Respon pertama gue waktu ibu panti ngasih tau gue kalo perempuan dan laki-laki yang ada di hadapan gue ini adalah orang tua gue, yang selama ini gue kira udah gak ada (dan karena itu gak pernah gue pikirin juga keberadaannya), muncul secara tiba-tiba adalah meminta mereka menunjukkan bukti kalo gue adalah anak mereka. Karena kalo boleh jujur, sejak gue masuk dan memperhatikan mereka, gue bisa menemukan senyum gue di bibir perempuan itu. Gue pun bisa menemukan mata gue di mata si laki-laki. Physically, mereka memang mirip sama gue. Gue butuh bukti lain yang bisa lebih meyakinkan gue kalo mereka benar-benar orang tua gue. Lalu mereka menyerahkan akta kelahiran gue, seakan-akan gue ini adalah benda yang bisa mereka tebus dengan secarik kertas ukuran A3. Seandainya aja mereka merawat gue sebaik mereka menyimpan akta kelahiran itu. Tapi sekarang bukan waktunya buat drama. Gue amat sangat bersyukur mereka akhirnya balik lagi, terlepas dari apapun alasan mereka ninggalin gue dulu. Setelah ini gue bisa ngerasain sarapan dan makan malam sama ayah dan ibu gue. Gue bisa iseng nyobain tempe goreng buatan ibu yang harumnya sampe ke kamar gue. Gue bisa bantuin ayah benerin mesin mobilnya yang udah tua. Dan gue gak bisa lebih bahagia dari itu.

World works in balance. When you get some, you lose some. Kedatangan orang tua gue ke panti asuhan dan mengajak gue tinggal bersama mereka sebagai keluarga yang utuh membuat gue harus rela meninggalkan panti asuhan ini. Meninggalkan Tristan dan Kayana. Dan seperti yang udah gue bilang, gue gak bisa dan gak mau ngebayangin hidup gue tanpa keberadaan mereka berdua di dekat gue.
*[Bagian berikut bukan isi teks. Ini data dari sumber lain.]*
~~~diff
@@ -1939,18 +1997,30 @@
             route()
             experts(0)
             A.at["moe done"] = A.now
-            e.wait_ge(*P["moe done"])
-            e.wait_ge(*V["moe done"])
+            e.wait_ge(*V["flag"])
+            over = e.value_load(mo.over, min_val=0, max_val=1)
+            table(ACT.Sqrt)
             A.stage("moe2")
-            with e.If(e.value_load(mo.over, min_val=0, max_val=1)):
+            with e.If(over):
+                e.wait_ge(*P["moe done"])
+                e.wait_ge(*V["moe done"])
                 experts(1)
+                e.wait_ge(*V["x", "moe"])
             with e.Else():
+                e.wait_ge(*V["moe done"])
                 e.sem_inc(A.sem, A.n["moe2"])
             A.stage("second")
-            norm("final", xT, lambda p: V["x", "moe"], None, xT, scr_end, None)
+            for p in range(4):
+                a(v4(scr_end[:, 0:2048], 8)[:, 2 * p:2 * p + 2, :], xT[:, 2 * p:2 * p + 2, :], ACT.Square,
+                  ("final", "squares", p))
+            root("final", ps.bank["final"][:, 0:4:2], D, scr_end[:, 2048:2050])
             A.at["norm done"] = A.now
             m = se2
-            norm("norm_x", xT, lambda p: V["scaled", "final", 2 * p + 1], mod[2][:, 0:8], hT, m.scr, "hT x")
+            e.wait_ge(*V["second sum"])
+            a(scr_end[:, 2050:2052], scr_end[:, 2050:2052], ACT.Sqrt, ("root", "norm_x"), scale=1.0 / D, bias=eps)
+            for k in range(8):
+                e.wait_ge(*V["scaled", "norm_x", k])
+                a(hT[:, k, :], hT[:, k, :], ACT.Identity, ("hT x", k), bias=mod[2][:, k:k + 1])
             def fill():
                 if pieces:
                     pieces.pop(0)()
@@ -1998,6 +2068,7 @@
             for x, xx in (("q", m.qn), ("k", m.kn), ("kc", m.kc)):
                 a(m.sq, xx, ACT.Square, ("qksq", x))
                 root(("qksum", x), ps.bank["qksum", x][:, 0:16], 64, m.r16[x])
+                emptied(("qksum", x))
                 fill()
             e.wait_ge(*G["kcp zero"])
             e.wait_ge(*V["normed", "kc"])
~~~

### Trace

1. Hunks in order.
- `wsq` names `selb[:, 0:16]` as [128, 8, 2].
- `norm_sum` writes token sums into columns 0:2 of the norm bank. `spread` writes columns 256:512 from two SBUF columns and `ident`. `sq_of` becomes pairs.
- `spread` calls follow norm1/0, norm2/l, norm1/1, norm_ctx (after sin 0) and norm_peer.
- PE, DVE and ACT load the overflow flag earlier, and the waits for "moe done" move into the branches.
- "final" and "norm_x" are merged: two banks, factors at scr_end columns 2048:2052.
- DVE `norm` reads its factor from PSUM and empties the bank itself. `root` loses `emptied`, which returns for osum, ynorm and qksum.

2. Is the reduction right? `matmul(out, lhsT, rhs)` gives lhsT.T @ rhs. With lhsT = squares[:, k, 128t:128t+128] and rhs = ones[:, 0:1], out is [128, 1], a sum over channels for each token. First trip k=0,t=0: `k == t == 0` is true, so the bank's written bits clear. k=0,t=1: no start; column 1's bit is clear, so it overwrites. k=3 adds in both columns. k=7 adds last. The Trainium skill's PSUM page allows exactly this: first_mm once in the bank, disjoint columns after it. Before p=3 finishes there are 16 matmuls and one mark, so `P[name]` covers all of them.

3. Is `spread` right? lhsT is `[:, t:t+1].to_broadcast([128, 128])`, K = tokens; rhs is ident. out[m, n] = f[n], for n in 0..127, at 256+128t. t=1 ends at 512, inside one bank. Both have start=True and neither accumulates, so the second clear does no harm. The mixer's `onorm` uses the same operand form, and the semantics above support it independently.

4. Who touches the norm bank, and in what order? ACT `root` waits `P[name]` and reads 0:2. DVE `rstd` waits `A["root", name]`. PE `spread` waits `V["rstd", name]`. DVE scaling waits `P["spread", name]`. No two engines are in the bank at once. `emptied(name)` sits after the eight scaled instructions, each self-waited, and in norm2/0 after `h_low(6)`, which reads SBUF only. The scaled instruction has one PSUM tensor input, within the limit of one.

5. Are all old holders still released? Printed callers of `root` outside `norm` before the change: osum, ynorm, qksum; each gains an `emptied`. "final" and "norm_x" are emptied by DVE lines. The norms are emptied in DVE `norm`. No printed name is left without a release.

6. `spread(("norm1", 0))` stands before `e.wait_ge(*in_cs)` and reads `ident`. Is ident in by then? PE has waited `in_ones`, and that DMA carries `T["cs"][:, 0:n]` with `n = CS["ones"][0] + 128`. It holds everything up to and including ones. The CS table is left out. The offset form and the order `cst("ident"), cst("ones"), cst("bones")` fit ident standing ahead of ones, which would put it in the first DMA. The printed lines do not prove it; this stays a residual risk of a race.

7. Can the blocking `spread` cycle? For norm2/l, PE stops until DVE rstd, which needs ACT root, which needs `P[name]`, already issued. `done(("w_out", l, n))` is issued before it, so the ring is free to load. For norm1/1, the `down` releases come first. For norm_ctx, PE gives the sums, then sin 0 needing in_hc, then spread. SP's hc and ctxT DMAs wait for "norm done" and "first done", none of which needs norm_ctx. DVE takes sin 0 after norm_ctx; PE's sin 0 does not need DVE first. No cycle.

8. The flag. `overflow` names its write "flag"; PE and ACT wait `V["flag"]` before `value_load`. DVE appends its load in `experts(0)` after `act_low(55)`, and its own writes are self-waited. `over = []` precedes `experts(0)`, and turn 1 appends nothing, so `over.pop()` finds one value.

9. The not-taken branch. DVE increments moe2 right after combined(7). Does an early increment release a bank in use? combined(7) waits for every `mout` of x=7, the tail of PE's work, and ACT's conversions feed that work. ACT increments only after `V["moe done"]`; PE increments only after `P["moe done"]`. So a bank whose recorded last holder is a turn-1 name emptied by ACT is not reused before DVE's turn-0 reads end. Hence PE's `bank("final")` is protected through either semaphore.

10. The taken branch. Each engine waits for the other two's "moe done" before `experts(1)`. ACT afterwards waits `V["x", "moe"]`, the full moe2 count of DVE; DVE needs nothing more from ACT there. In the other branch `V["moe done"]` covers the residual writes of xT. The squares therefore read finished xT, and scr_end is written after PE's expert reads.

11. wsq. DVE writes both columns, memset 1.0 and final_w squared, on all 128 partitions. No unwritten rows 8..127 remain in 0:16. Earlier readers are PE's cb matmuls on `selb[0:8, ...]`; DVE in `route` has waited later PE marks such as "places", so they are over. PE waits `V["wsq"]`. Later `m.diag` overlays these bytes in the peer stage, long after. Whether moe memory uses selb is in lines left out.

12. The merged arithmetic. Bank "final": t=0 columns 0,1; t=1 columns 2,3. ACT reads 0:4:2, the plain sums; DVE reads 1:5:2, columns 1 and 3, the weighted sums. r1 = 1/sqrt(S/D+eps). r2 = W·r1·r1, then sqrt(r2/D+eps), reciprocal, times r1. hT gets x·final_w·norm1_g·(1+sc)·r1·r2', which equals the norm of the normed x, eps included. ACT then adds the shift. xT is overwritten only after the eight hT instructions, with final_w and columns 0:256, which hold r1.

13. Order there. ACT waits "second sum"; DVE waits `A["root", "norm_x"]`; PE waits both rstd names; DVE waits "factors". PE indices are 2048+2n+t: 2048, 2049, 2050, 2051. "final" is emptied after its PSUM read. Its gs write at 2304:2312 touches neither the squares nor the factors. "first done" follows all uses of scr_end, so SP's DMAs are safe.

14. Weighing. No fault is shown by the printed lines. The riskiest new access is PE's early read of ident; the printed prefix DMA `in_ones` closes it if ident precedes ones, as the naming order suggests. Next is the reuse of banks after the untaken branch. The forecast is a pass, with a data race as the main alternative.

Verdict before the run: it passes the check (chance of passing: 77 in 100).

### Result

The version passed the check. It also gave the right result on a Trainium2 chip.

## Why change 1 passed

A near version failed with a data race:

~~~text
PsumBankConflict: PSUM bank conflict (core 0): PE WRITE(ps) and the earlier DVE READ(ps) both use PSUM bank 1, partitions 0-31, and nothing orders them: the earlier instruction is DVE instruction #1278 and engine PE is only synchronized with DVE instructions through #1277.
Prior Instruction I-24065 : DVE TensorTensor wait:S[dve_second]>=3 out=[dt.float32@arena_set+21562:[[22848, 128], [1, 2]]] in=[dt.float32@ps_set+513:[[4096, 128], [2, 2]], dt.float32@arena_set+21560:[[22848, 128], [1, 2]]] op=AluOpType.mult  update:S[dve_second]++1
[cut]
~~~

Tapi gue juga gak bisa menahan mereka untuk tetap ada di deket gue.

-Kayana

Jayandra dan Tristan adalah kaki-kaki dan tangan di hidup gue. Tanpa mereka, gue gak berfungsi. Iya, segitu besarnya pengaruh mereka di hidup gue. Gue adalah orang yang pendiam. Ibu panti pernah bilang, Jay dan Tristan adalah baterai dan gue—tentu saja—adalah robotnya. Setelah dipasangin baterai pun, gue masih sebuah robot, cuma bedanya bisa jalan aja. Tapi ya gitu, robot. Kaku. Cuma kalo ada di deket Jay dan Tristan, I can be less like a robot. Gue bisa jadi lebih manusia di dekat Jay dan Tristan. Selain itu, Jay dan Tristan juga berperan sebagai pelindung gue. Kalo ada cowok-cowok yang iseng gangguin gue dan ketauan sama Jay dan Tristan, bisa dipastikan mereka bakal stop gangguin gue. Gue gak pernah tau apa yang Jay dan Tristan lakuin ke cowok-cowok itu. Yang jelas, berkat mereka berdua gue merasa terlindungi. Selama masa SMP dan SMA, gak pernah ada satu orang pun yang berani iseng atau deketin gue. Karena alasan-alasan itu, gue takut banget kalo gak ada Jay dan Tristan di deket gue.